A Data availability statement for accepted articles has been requested by the Nature Research journals for the past three years1. In this statement, our authors declare how the data behind their published research can be accessed by interested readers, and disclose any potential restriction limiting data sharing. This initiative, aiming at increasing the reproducibility of our papers, has been seamlessly accepted by researchers, who have promptly added this declaration to their manuscripts submitted to the Nature titles. However, in the vast majority of cases data have remained locked up in the authors’ drawers, and allowed to see the light only ‘upon request’.

Credit: Peter Cade/Getty

In their contribution to the Why it Matters column, Natasha Noy, computer scientist at Google Research, and Aleksandr Noy, materials scientist at the Lawrence Livermore National Laboratory in California, USA, reveal that a disappointingly small fraction of the papers published in the first 10 issues of Nature Materials in 2019 provided publicly accessible links to data repositories. Yet for materials scientists there are plenty of good reasons to share data — for instance, their results can be merged with those of other labs to create larger datasets, and used for further statistical analysis or for a better training of machine learning algorithms for materials discovery. In addition, several research funders already mandate the public availability of data generated by the researchers they financially support; similarly, publicly funded large-scale facilities require their users to give unrestricted access to their results. Above all, sharing promotes transparency and pushes scientists to scrutinize their own laboratory practices related to the production, presentation and storage of research output.

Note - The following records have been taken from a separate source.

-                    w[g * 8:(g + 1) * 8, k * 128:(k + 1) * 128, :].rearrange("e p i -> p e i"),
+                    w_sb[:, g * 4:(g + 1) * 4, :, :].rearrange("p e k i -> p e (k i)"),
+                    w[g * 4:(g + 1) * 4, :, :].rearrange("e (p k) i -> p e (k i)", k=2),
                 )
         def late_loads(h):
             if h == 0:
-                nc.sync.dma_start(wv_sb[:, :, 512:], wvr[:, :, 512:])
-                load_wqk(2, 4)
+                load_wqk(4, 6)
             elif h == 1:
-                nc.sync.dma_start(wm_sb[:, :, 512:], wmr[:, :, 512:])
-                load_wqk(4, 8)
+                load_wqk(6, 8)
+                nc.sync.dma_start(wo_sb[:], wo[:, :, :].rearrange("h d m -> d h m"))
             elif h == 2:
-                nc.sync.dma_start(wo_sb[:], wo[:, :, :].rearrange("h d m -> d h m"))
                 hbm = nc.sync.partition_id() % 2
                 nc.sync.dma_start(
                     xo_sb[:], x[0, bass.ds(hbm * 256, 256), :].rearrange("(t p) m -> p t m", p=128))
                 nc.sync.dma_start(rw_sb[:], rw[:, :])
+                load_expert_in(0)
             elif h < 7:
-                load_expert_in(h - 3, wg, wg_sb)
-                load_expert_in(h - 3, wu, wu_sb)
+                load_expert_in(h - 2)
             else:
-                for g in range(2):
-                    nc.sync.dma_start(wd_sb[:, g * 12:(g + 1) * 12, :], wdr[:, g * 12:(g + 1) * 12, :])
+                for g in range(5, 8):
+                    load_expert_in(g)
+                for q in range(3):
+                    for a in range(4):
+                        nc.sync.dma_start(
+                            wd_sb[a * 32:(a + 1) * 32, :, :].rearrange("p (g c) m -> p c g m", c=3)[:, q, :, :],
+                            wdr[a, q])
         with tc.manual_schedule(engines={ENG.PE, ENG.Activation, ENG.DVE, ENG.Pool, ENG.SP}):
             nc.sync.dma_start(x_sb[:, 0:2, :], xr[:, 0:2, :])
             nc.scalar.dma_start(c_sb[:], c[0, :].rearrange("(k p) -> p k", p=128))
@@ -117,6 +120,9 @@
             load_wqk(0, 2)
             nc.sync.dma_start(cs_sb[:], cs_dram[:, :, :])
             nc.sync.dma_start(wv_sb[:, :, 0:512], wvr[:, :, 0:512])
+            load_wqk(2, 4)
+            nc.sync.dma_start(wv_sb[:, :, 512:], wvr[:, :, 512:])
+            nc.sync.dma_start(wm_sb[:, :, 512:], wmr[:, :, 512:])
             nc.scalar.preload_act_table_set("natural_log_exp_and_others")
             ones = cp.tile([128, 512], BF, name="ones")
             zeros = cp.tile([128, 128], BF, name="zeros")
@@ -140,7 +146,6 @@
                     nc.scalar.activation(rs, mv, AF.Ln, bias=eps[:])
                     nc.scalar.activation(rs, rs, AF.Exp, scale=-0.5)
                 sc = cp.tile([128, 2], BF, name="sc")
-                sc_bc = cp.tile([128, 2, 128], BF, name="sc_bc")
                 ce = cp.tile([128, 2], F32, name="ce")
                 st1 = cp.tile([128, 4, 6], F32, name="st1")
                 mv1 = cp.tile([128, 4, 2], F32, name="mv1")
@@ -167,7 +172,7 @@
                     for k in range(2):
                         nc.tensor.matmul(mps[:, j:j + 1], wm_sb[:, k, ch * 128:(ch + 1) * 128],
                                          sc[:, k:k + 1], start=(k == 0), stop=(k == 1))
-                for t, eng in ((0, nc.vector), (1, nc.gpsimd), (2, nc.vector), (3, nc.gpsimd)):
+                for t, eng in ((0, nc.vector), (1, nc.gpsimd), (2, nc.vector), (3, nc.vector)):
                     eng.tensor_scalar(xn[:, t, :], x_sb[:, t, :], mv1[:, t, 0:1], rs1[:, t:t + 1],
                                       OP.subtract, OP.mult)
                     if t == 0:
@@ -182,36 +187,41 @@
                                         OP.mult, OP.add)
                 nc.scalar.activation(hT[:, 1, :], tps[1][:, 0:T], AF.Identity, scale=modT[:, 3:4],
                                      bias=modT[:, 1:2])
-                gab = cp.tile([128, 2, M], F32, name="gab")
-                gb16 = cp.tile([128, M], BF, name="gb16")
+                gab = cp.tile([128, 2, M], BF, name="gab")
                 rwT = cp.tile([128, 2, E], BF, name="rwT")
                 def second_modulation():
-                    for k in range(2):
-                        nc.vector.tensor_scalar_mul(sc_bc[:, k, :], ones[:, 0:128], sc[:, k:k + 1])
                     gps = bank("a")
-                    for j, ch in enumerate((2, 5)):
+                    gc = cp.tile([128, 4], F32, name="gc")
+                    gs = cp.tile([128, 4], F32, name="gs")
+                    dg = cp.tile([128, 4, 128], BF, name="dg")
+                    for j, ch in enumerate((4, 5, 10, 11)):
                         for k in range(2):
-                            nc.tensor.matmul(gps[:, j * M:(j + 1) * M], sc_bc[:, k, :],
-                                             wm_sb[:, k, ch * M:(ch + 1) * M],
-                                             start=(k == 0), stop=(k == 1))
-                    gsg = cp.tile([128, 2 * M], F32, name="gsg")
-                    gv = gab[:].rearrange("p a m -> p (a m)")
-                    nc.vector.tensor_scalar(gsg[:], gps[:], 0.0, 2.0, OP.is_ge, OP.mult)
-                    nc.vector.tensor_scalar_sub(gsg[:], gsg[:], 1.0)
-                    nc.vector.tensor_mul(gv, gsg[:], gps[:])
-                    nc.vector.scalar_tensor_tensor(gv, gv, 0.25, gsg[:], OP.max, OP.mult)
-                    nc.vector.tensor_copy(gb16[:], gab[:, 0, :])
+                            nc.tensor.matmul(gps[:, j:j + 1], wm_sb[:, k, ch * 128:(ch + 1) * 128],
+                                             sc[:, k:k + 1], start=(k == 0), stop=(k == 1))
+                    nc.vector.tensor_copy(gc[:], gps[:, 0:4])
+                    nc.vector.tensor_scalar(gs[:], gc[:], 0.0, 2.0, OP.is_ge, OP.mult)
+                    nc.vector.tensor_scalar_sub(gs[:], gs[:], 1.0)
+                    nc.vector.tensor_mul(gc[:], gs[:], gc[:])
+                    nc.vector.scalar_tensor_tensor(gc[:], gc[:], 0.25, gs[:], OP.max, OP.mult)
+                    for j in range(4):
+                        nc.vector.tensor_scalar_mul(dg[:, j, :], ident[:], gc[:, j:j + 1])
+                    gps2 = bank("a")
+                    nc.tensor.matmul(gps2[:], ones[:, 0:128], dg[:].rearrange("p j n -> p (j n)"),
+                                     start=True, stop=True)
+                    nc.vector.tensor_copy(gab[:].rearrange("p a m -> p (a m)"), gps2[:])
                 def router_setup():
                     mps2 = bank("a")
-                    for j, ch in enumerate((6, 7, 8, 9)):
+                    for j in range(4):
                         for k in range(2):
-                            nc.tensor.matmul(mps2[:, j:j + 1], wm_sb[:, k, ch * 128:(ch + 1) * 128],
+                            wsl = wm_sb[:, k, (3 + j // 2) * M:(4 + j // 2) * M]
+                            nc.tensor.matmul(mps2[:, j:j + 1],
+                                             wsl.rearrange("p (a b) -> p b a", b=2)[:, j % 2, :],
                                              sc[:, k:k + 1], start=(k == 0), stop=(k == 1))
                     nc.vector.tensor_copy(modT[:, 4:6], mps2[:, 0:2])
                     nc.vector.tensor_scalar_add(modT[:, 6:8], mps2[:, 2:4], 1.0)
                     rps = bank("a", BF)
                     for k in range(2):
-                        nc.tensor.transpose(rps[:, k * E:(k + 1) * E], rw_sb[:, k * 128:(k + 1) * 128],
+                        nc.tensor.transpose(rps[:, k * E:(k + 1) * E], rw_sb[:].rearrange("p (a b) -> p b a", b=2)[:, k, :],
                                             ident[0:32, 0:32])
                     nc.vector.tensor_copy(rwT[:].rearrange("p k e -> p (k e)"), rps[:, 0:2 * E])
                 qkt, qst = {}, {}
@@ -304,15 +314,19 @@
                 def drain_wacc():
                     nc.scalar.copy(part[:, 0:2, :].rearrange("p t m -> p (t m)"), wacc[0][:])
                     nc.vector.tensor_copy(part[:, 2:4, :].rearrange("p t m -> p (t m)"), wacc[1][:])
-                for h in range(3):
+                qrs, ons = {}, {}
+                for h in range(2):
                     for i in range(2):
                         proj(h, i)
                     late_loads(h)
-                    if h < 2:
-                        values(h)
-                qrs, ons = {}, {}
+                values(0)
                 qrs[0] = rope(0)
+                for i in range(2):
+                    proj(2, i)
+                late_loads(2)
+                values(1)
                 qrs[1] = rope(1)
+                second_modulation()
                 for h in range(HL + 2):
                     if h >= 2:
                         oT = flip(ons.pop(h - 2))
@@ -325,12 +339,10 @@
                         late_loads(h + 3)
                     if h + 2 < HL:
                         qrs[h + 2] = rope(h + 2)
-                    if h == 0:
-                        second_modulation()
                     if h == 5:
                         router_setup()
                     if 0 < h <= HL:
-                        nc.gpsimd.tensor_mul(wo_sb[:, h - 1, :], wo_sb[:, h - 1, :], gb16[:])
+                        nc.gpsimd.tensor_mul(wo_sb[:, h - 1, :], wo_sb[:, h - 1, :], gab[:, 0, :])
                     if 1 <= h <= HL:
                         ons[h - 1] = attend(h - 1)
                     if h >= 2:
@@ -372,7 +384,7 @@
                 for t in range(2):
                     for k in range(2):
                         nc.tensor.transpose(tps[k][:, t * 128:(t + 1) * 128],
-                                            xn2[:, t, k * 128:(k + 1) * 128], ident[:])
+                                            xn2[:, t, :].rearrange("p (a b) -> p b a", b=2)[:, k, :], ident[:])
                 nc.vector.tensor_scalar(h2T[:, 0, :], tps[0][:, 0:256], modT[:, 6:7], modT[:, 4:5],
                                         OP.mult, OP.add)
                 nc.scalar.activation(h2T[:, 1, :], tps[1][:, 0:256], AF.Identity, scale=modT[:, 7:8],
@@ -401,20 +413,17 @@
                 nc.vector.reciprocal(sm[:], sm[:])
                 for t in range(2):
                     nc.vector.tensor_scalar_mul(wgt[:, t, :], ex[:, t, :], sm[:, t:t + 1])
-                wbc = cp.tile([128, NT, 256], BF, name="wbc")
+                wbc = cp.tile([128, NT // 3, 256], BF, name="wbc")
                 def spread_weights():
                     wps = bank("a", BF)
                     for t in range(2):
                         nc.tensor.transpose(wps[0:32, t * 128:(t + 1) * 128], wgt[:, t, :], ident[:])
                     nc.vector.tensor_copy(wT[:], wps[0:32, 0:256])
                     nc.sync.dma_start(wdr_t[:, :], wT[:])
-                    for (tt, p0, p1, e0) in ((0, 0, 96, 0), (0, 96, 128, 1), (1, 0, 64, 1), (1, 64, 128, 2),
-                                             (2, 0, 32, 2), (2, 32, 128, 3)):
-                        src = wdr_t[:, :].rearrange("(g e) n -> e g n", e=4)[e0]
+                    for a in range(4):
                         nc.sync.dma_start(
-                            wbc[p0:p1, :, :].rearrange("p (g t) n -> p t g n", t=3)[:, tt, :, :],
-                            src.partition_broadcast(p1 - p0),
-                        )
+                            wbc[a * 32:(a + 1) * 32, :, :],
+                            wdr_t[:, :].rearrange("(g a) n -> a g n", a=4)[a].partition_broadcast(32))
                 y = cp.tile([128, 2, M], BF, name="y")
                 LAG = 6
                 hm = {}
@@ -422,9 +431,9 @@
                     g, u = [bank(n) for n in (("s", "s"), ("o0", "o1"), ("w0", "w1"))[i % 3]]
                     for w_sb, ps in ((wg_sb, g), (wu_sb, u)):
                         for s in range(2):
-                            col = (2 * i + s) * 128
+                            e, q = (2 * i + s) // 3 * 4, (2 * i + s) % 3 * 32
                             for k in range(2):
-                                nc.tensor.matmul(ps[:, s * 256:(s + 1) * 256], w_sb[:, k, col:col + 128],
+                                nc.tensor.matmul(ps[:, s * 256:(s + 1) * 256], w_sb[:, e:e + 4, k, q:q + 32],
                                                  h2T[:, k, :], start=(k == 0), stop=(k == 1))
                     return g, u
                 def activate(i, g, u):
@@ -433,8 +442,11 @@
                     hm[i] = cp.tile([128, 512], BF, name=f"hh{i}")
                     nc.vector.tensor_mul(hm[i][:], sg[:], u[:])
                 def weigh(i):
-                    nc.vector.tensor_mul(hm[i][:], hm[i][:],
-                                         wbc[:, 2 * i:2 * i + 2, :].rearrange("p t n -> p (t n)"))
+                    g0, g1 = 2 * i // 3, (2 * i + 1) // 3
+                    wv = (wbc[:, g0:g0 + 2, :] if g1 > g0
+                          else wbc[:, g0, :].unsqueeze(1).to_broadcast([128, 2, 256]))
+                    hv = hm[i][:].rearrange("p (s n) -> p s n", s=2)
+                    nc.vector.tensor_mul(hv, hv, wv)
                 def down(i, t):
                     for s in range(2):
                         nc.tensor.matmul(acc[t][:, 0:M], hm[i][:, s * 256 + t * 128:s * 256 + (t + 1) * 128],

Public repositories, which provide digital identifiers to facilitate proper credit attribution to authors and ensure permanent preservation of the data, are widespread on the Internet. For instance, a list of repositories endorsed by the relevant scientific communities for specific datasets can be found in the Nature Research policies on availability of data (https://www.nature.com/nature-research/editorial-policies/reporting-standards#availability-of-data) — and the list is rapidly growing. Discovery of these datasets is also becoming increasingly easier thanks to the development of dedicated search engines, such as Google Dataset Search (https://toolbox.google.com/datasetsearch), developed by Natasha Noy and her colleagues.

To make the whole process work efficiently, an extra step is needed from researchers. They have to prepare their data in a shareable form and add metadata that describe the data measured, the techniques and experimental conditions used, and other information key to understanding the content provided. Yet Natasha and Aleksandr Noy explain that several repositories are streamlining this procedure by generating such metadata automatically from the details provided by the authors during upload, and other tools are available to generate them independently.

Now, to further encourage our authors to make that extra step, our journals have modified the requirements for the preparation of the Data availability statement on acceptance of scientific articles for publication. If data, as well as custom computer code used in the article, can be made available only upon request, we will ask for an explanation of the reasons in the published statement. We hope that reflecting on any assumed barriers to sharing will help authors remove them whenever possible, and transparently motivate those cases where specific roadblocks exist that cannot be overcome (for instance, for the presence of sensitive information or personal data that cannot be anonymized).

We are also providing more space for data in the web pages of Nature Materials. Following the example of Nature, we will now allow the publication of up to ten Extended Data figures, which will be integrated in the HTML version of the paper and added to the main PDF online (but not included in the printed version). This will give these figures more visibility with respect to the results presented in the Supplementary Information, and as such researchers are welcome to use them to report key supporting evidence that strengthens the claims of the paper. Importantly, authors are also encouraged to provide ‘source data’ for all the figures reported in the main manuscript and Extended Data. These could be unprocessed source images for electrophoretic gels and blots (which we already asked to include in the Supplementary Information, https://www.nature.com/nature-research/editorial-policies/image-integrity) or microscopy data, as well as tabulated numerical data underlying the graphs presented in the article. A link to the related source data, which are published online as individual supplementary files, will be provided at the bottom of each figure in the HTML version of the paper. Hopefully this will make life easier for researchers that wish to perform additional analyses on published data and that, until now, had to use dedicated software to extract data points from our charts. Both Extended Data figures and source data will not be mandated — authors will decide whether to make use of these features or not. Like with the use of public repositories, however, we expect a large uptake from the whole materials science community.

Data are the backbone of every scientific discovery; they are the ground on which researchers confront opinions, debate theories and build collaborations. Unlock them from your drawers and hard drives, and give them the visibility they deserve.